EXERCISE OBJECTIVE: Print, in exact form, the lines below from the one containing "11. ACT reorder." through the one containing "12. The same", and omit all others.

Dataset entries
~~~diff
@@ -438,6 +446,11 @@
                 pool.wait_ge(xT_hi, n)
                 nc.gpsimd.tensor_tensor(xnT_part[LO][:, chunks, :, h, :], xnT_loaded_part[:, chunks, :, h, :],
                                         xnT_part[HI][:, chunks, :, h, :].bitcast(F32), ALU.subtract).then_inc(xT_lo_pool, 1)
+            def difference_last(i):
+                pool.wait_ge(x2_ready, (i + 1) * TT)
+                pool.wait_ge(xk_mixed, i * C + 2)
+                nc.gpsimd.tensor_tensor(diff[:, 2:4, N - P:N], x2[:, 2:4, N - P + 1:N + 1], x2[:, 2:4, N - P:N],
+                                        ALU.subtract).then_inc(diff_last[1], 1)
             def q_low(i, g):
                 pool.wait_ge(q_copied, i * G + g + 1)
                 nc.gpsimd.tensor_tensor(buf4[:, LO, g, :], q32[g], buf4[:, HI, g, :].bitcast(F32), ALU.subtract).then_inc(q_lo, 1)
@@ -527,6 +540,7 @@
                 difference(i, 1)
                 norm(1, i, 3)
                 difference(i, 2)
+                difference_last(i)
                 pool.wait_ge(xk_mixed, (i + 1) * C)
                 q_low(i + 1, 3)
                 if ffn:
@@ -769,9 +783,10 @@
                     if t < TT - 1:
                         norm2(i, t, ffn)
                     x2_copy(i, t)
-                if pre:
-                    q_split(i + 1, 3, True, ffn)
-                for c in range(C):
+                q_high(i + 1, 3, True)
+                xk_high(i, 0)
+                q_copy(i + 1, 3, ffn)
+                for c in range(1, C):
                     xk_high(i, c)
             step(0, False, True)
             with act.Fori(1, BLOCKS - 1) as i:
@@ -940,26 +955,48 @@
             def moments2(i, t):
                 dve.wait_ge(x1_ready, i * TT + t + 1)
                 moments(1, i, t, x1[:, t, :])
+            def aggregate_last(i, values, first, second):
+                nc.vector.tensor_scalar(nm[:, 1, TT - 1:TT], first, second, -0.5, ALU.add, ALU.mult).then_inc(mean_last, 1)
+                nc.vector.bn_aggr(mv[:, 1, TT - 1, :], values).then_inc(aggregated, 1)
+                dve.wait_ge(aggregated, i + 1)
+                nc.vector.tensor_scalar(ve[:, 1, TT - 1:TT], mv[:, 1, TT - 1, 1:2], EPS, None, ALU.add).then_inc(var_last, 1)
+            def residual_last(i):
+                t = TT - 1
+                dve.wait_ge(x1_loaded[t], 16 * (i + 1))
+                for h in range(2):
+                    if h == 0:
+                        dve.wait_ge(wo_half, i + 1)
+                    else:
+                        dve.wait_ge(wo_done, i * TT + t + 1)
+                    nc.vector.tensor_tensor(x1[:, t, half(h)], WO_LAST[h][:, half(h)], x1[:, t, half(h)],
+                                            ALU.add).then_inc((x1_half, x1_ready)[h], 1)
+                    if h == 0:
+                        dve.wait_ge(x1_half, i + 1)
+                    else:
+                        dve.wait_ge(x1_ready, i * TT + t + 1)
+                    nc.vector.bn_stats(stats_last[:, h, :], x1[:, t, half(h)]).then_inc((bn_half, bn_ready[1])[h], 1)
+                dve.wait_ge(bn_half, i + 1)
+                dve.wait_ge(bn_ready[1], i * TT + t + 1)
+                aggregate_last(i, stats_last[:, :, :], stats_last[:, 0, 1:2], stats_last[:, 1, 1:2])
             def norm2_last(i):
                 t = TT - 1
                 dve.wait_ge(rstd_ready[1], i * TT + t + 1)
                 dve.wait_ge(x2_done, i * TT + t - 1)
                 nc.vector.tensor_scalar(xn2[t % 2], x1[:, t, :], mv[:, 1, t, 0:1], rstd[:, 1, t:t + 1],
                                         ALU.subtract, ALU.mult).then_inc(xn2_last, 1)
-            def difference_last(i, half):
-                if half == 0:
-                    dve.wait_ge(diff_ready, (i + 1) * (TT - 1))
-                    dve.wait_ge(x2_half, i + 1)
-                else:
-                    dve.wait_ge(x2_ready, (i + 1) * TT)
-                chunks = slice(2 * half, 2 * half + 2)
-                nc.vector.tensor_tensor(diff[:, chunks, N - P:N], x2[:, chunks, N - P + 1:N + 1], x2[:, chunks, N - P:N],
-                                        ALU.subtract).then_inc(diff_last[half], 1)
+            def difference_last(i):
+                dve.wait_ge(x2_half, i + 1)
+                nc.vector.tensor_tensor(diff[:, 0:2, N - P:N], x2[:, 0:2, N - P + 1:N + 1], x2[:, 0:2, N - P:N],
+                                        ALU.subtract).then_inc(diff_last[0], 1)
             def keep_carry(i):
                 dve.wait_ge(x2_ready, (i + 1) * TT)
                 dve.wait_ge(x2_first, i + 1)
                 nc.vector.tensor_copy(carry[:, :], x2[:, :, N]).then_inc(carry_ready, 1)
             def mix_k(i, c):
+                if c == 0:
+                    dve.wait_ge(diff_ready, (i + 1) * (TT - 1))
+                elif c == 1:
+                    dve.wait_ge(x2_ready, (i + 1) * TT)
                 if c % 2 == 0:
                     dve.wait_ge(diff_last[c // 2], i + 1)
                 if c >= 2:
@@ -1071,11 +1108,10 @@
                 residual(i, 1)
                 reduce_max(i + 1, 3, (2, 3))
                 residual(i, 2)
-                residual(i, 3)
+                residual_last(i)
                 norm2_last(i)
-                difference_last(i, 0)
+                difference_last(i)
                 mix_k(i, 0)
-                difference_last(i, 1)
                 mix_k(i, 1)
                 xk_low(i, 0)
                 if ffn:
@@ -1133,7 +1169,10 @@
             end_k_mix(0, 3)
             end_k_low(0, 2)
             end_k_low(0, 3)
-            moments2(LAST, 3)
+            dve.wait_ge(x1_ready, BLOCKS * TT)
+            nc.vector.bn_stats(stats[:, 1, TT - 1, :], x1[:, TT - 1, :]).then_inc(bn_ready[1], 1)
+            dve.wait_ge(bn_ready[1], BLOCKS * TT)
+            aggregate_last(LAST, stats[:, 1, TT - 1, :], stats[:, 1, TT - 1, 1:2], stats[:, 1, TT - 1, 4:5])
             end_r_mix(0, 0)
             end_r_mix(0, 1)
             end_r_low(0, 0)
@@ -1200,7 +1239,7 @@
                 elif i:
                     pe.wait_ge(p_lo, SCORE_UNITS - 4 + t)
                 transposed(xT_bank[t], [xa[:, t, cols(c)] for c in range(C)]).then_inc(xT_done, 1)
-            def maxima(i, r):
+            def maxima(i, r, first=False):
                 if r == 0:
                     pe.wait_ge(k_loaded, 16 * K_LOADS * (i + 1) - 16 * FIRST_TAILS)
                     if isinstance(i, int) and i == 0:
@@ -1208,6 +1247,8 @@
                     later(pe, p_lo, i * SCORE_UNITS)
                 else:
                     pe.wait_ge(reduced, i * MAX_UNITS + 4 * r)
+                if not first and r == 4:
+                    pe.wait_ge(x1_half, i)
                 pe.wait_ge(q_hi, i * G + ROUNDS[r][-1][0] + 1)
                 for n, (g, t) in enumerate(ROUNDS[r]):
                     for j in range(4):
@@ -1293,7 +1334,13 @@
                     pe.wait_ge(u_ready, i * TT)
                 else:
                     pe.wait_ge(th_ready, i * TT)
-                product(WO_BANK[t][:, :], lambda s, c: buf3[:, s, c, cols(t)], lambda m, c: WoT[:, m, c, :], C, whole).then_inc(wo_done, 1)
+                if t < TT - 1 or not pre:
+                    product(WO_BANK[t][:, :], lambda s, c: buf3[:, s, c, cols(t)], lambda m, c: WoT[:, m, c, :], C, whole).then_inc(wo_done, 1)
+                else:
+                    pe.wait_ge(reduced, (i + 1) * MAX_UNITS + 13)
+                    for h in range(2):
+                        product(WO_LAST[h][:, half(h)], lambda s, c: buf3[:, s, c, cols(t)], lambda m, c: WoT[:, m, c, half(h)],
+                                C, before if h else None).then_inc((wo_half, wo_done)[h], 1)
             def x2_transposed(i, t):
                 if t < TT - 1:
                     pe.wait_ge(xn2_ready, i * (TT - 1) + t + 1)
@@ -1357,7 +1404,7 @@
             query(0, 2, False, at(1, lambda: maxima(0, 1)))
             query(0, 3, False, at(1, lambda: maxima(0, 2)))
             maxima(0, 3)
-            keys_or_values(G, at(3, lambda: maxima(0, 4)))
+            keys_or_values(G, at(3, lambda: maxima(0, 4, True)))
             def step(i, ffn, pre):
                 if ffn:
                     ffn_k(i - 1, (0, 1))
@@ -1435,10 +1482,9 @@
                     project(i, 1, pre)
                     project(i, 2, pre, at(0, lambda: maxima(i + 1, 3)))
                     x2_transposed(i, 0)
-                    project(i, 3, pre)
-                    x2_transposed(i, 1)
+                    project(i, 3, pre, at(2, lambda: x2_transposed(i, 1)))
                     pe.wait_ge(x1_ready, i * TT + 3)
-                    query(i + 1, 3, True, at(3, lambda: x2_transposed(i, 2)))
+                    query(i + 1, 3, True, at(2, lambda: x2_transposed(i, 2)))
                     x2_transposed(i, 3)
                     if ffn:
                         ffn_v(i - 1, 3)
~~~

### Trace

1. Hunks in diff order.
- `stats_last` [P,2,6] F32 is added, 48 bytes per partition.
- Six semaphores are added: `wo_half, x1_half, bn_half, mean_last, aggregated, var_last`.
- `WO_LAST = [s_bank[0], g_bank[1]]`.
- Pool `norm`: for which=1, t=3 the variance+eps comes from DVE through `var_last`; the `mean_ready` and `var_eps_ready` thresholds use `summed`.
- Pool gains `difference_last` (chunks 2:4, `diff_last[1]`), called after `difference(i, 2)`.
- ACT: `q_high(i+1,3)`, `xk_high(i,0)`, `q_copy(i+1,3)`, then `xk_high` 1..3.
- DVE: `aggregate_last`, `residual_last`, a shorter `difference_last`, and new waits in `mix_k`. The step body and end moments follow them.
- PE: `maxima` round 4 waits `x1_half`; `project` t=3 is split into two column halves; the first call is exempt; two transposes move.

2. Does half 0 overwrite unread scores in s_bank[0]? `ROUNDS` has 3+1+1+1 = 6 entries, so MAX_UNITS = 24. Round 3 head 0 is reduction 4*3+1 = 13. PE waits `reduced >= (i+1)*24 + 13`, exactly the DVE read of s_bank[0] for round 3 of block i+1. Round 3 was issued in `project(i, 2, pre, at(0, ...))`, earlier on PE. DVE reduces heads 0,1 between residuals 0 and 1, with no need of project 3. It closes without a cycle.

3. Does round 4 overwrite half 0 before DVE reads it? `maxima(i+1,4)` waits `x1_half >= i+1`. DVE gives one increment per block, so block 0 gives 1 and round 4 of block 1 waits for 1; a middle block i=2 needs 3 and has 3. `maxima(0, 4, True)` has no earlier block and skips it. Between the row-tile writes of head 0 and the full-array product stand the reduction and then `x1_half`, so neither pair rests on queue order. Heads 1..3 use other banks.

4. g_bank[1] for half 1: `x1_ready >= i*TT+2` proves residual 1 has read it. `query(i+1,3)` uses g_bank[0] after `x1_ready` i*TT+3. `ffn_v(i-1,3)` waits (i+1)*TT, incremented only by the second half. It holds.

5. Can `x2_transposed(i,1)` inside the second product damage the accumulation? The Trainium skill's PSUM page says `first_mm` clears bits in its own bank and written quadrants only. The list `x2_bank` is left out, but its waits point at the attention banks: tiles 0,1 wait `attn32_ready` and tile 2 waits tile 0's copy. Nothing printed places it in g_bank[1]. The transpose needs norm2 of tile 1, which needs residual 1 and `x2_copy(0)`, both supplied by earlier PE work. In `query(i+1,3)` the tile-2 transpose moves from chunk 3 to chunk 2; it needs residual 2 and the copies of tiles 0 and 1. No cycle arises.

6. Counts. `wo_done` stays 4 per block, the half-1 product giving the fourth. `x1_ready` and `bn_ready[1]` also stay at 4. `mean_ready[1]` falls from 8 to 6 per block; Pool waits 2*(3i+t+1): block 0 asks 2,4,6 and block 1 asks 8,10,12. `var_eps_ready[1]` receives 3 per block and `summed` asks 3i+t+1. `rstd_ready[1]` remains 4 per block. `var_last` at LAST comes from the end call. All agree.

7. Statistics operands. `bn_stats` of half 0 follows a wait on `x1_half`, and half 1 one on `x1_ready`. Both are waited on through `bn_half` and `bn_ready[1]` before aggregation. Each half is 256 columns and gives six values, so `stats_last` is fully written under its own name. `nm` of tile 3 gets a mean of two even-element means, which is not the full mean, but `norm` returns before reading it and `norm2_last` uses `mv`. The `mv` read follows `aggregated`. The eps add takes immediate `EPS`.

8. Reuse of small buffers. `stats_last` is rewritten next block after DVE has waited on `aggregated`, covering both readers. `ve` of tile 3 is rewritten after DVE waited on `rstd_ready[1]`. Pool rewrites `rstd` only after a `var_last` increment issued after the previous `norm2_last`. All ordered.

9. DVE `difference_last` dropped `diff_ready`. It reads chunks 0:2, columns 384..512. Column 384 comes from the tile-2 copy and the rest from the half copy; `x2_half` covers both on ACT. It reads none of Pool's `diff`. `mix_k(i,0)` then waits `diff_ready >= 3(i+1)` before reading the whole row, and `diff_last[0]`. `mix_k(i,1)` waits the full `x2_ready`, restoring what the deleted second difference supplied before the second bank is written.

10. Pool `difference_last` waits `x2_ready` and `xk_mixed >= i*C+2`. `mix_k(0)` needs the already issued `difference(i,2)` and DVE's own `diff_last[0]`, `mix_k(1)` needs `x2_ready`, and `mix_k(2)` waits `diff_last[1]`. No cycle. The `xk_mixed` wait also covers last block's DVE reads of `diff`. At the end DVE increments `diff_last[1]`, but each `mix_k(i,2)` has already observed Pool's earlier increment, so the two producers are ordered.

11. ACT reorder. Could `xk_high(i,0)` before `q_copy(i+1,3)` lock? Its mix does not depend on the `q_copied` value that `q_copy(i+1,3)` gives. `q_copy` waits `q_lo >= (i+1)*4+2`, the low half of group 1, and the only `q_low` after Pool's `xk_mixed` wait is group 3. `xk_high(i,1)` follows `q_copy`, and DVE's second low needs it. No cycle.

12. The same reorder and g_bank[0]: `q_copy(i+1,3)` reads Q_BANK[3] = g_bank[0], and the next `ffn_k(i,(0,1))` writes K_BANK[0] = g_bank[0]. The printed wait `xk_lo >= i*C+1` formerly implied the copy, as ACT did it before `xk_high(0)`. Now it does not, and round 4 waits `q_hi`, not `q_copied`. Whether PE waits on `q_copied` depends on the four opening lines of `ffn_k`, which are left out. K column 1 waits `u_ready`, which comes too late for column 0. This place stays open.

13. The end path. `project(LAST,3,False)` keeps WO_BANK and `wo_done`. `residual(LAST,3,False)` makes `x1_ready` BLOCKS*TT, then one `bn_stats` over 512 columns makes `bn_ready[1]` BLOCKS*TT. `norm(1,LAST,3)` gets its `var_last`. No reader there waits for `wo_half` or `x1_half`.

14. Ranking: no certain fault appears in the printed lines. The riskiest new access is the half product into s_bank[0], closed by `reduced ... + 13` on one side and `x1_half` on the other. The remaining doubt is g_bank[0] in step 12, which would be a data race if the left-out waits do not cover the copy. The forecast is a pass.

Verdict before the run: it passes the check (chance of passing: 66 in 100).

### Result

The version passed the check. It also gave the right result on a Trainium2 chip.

ANSWER AREA:
11. ACT reorder. Could `xk_high(i,0)` before `q_copy(i+1,3)` lock? Its mix does not depend on the `q_copied` value that `q_copy(i+1,3)` gives. `q_copy` waits `q_lo >= (i+1)*4+2`, the low half of group 1, and the only `q_low` after Pool's `xk_mixed` wait is group 3. `xk_high(i,1)` follows `q_copy`, and DVE's second low needs it. No cycle.

12. The same reorder and g_bank[0]: `q_copy(i+1,3)` reads Q_BANK[3] = g_bank[0], and the next `ffn_k(i,(0,1))` writes K_BANK[0] = g_bank[0]. The printed wait `xk_lo >= i*C+1` formerly implied the copy, as ACT did it before `xk_high(0)`. Now it does not, and round 4 waits `q_hi`, not `q_copied`. Whether PE waits on `q_copied` depends on the four opening lines of `ffn_k`, which are left out. K column 1 waits `u_ready`, which comes too late for column 0. This place stays open.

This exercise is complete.